- Working data

= = =

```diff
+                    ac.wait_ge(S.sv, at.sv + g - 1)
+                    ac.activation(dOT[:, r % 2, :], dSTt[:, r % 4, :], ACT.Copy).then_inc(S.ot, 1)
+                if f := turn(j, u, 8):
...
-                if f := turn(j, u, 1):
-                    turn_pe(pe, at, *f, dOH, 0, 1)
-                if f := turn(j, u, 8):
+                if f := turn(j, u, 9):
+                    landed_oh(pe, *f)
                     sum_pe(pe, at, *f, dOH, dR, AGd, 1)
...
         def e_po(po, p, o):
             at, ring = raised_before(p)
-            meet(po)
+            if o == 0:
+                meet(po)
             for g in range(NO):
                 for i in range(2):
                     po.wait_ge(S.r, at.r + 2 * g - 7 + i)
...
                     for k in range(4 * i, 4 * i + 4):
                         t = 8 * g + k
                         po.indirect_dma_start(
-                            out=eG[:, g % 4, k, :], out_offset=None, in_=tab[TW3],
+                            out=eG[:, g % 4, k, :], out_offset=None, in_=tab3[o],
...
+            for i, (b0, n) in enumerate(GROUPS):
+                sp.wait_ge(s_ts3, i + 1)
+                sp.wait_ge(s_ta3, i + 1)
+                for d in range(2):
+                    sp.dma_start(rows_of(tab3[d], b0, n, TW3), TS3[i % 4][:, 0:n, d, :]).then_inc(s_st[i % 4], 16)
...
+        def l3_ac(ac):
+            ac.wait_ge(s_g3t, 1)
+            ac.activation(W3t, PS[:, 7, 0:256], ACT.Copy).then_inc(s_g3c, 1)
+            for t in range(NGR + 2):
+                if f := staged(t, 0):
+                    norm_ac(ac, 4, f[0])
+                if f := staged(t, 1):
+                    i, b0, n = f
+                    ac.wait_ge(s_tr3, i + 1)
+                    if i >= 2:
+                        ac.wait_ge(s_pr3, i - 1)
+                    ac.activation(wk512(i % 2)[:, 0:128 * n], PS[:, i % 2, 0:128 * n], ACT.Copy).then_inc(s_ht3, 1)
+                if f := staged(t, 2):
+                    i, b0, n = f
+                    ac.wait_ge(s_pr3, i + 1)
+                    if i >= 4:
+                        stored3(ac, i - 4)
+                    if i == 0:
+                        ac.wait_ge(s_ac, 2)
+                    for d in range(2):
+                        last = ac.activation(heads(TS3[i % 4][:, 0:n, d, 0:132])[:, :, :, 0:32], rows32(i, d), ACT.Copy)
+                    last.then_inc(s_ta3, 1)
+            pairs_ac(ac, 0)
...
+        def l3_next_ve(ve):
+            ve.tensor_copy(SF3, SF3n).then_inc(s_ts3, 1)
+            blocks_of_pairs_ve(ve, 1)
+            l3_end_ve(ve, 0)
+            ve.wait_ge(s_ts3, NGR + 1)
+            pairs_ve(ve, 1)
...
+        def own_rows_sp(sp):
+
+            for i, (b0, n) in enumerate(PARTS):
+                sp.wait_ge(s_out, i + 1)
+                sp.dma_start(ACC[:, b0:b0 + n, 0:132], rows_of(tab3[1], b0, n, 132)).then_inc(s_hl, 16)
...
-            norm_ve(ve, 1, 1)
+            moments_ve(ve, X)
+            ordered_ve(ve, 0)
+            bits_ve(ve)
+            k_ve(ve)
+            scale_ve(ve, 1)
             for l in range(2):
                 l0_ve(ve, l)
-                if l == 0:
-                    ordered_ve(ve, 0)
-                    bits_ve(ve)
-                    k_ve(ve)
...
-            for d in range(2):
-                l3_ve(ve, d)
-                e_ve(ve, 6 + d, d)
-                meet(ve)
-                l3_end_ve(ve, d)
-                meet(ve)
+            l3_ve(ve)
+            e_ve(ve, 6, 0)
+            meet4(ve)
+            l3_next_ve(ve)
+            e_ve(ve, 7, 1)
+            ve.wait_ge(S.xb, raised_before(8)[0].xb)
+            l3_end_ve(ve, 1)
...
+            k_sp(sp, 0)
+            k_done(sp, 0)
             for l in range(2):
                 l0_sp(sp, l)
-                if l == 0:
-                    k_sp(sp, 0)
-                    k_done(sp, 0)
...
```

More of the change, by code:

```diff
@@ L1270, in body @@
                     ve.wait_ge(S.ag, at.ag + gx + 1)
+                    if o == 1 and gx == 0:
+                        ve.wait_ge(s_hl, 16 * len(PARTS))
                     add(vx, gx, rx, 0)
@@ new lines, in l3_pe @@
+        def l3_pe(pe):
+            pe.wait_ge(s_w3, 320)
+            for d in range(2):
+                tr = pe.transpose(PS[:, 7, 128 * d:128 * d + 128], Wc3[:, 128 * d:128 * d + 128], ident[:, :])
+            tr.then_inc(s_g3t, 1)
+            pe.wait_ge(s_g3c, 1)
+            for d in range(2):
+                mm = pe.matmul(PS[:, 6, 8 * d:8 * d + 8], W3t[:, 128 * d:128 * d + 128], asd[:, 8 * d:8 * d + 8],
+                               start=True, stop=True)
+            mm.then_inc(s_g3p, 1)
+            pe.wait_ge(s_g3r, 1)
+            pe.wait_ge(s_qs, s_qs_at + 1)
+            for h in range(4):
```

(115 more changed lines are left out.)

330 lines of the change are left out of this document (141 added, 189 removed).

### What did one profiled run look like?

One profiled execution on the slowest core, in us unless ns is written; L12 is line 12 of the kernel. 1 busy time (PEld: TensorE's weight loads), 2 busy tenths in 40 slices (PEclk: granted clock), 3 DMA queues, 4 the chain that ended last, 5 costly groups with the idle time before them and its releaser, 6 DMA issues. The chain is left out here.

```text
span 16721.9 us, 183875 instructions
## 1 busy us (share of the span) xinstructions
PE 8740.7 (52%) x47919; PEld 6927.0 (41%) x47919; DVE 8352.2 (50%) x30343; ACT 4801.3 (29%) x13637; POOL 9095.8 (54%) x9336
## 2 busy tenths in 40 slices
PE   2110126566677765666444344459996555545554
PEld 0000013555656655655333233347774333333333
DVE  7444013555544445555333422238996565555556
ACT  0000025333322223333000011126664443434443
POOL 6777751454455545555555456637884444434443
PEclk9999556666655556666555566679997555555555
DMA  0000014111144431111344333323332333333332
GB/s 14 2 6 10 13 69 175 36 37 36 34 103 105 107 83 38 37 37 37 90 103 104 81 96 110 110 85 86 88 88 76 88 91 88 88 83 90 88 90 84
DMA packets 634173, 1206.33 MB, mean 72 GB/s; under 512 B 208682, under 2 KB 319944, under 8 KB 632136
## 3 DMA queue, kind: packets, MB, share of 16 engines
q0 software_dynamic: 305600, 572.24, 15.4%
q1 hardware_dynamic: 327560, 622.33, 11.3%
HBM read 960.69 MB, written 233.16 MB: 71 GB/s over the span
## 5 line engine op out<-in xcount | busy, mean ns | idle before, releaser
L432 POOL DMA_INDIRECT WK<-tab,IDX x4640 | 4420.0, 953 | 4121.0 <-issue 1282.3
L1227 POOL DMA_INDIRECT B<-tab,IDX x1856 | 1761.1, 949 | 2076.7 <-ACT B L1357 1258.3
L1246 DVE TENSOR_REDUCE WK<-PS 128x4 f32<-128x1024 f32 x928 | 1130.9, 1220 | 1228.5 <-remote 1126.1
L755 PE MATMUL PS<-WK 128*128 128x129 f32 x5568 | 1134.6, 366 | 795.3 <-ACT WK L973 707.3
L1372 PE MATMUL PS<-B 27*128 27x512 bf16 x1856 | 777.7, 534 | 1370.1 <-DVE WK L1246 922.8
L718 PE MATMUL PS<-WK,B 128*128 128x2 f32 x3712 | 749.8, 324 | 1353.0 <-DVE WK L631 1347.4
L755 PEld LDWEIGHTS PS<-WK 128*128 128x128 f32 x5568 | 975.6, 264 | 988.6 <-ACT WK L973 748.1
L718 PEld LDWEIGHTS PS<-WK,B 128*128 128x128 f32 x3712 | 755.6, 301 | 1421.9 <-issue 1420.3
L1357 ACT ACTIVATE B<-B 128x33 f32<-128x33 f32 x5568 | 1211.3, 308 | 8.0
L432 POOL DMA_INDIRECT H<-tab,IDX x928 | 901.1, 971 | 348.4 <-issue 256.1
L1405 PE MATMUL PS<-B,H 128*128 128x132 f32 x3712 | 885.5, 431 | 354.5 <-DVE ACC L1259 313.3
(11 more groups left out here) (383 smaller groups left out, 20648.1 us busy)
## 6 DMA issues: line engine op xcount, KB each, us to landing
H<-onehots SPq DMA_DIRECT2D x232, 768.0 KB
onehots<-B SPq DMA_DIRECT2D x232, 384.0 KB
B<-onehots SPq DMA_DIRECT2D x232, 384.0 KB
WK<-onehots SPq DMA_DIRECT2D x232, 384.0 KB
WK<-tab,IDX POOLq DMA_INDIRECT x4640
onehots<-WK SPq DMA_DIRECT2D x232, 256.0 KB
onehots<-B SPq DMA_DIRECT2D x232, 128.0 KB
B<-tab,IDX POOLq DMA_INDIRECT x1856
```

= = =

- What the task requires
Filter the data above by the word "profiled" and copy every line that matches.

- Task response
### What did one profiled run look like?
One profiled execution on the slowest core, in us unless ns is written; L12 is line 12 of the kernel. 1 busy time (PEld: TensorE's weight loads), 2 busy tenths in 40 slices (PEclk: granted clock), 3 DMA queues, 4 the chain that ended last, 5 costly groups with the idle time before them and its releaser, 6 DMA issues. The chain is left out here.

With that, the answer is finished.